▶ **Supplied data**
□ □ □ □

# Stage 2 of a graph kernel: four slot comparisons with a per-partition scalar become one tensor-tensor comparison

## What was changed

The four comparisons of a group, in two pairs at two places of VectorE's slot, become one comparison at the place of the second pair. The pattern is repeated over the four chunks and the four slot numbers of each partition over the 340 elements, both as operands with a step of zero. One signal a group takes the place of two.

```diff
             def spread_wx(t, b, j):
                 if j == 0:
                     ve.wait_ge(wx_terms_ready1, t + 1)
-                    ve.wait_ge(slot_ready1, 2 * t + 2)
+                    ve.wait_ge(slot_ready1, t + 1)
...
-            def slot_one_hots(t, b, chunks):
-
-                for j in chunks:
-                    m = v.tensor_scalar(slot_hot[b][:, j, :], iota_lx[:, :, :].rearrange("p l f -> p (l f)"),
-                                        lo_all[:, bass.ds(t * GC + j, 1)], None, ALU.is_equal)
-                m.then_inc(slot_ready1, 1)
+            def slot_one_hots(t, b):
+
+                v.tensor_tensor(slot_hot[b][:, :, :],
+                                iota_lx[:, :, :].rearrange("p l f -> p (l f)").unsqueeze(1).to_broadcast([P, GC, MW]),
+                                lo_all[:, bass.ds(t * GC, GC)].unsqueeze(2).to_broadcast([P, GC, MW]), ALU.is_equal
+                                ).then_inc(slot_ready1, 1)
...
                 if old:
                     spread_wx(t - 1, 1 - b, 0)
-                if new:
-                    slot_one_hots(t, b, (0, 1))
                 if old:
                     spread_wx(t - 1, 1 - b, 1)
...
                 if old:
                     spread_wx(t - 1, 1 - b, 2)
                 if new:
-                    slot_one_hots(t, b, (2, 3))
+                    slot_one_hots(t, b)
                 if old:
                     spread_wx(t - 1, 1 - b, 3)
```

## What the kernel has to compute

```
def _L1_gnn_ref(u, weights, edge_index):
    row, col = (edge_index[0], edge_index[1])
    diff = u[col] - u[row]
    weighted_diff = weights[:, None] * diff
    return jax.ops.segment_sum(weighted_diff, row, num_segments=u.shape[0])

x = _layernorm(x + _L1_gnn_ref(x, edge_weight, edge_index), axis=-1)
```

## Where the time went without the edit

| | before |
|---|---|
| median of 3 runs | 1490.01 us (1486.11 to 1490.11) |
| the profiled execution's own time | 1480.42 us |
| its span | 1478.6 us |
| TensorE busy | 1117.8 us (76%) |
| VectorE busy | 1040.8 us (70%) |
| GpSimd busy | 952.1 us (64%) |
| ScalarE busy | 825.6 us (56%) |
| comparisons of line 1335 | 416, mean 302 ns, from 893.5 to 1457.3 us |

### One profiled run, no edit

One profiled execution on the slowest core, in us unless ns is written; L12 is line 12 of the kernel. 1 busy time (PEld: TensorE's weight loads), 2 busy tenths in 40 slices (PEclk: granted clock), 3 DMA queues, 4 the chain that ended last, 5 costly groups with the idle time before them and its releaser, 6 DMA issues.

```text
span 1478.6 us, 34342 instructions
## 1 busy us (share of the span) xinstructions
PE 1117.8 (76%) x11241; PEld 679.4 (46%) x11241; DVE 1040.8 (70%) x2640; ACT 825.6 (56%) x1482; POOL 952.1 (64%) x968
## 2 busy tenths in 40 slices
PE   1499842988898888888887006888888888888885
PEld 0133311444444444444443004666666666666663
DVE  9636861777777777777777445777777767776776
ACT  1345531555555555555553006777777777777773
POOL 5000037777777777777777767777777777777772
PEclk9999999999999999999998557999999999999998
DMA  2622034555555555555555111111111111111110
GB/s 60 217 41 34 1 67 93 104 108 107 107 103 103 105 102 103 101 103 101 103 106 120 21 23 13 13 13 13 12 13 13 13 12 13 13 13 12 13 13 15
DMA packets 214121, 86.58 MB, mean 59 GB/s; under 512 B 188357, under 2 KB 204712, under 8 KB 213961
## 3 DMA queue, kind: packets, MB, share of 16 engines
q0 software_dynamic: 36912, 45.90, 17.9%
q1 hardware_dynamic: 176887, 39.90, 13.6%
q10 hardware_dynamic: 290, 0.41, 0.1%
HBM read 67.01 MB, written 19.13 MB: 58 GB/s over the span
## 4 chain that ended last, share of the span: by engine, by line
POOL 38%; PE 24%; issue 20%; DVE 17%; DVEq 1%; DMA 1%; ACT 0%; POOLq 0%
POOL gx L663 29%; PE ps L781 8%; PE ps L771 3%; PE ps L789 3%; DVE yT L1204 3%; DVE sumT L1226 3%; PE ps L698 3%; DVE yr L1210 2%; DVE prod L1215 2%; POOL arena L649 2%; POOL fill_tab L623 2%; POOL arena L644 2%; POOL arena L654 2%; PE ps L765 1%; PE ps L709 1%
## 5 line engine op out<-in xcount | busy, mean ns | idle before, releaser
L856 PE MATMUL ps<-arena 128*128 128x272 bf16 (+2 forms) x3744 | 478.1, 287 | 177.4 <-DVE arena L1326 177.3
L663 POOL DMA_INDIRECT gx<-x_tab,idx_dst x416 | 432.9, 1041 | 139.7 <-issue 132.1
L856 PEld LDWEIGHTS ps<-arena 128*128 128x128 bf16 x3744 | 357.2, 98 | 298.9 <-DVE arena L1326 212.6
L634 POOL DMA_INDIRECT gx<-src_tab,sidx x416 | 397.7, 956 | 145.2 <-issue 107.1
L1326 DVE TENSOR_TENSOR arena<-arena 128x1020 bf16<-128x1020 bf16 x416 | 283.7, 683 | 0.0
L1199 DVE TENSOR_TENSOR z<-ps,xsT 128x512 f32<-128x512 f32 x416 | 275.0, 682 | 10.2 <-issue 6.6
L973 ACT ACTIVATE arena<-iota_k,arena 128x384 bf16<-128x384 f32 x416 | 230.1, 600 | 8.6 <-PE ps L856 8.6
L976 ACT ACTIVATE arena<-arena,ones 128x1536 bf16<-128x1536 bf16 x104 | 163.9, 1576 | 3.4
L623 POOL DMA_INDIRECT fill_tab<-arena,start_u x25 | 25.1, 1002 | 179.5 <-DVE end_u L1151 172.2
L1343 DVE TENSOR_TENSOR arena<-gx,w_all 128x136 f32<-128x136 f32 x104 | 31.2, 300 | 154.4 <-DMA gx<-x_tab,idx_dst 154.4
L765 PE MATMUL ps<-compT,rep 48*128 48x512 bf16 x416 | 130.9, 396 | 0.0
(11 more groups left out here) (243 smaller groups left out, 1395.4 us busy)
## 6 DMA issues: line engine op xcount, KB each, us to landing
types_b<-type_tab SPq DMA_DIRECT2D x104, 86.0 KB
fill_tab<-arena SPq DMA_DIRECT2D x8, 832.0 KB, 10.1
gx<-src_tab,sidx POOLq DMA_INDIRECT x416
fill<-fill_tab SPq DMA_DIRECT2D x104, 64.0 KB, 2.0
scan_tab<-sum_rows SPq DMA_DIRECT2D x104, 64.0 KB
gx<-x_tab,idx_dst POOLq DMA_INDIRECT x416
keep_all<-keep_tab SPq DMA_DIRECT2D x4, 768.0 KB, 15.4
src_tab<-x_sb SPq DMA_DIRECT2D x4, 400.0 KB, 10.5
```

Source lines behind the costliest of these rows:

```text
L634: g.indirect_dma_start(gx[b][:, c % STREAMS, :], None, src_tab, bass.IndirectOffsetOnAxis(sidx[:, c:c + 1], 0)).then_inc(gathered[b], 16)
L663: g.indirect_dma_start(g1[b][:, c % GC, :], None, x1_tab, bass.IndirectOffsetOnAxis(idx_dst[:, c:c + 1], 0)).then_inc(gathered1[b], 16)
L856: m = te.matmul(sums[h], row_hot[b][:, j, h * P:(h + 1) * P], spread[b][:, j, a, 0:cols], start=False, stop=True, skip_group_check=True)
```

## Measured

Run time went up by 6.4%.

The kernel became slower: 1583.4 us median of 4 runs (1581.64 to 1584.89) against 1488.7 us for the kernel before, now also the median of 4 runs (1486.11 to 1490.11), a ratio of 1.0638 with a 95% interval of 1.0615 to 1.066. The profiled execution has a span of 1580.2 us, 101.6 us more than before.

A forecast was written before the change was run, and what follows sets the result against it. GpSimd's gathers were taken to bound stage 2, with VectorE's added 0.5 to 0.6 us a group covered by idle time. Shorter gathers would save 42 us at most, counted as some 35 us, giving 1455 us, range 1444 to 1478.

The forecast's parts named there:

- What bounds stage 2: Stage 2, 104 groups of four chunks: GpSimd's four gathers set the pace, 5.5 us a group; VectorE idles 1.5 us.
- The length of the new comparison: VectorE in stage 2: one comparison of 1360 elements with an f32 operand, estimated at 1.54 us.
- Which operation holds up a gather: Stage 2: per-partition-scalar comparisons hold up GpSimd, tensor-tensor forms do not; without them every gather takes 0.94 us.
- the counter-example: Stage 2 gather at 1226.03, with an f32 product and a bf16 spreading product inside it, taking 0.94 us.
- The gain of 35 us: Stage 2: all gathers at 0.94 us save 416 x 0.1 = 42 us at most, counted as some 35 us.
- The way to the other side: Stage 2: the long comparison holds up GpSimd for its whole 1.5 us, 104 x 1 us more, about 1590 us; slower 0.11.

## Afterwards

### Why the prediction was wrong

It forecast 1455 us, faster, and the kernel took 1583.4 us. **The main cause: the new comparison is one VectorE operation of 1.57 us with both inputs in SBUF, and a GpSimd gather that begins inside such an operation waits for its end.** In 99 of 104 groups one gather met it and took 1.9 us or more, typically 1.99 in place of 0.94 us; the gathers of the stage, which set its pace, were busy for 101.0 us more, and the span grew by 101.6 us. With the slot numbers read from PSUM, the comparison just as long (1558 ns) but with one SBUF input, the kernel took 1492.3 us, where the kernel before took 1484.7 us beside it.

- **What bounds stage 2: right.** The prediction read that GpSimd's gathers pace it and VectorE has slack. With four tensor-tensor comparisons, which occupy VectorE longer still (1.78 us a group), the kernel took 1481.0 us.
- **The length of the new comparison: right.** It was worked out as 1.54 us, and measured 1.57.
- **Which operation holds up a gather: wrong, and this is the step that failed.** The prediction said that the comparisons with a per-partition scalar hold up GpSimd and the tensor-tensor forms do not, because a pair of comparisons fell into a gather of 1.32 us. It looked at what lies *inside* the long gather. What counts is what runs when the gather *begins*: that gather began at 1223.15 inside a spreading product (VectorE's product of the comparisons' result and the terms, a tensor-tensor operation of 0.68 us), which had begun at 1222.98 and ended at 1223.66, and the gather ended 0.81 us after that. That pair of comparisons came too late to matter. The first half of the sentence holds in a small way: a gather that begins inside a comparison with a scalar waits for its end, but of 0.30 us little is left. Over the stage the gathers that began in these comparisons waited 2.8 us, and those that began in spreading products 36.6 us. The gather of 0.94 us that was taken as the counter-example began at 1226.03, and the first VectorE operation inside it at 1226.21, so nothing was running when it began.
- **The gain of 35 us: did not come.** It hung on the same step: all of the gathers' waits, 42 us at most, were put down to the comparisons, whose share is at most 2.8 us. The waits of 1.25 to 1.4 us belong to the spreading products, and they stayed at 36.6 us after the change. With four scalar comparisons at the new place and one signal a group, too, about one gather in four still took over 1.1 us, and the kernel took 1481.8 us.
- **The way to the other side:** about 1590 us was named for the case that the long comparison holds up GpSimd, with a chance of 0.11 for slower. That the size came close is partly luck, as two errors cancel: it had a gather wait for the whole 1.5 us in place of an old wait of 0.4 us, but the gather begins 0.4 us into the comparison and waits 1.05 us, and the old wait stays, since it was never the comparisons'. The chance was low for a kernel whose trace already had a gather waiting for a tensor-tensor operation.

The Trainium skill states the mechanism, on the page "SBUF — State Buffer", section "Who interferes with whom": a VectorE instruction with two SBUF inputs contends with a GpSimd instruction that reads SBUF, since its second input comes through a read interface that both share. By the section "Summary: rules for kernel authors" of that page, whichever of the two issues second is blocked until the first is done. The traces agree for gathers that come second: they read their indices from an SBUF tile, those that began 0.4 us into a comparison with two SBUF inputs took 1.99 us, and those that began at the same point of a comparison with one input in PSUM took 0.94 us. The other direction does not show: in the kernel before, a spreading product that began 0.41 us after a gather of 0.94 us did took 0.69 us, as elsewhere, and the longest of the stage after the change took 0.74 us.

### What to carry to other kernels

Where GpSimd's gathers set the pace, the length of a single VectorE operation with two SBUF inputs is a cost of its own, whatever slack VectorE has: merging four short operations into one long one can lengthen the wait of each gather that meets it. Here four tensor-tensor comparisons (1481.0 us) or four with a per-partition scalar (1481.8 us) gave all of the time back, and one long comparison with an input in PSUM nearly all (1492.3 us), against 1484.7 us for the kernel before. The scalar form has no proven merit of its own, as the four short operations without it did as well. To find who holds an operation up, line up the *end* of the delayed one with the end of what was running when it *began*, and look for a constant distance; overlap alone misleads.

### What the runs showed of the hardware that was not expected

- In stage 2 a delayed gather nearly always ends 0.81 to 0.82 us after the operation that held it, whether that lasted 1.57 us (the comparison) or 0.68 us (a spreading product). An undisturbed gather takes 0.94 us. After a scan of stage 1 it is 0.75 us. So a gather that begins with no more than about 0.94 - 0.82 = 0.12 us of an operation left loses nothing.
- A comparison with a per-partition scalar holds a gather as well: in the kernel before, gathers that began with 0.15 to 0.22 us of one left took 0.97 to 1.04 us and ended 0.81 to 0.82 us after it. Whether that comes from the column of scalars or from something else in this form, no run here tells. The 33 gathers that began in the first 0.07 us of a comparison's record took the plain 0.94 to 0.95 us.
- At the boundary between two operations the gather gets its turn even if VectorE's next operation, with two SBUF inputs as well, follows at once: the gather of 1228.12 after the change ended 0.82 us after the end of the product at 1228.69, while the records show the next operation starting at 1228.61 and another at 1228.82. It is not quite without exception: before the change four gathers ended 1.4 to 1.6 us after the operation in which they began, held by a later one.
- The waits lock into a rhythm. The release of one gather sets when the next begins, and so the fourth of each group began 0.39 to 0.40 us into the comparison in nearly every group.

□ □ □ □

▶ **Problem to solve**
Going through the data above, please tally the lines that contain the string "become" and return only the total.

▶ **Output for this task**
2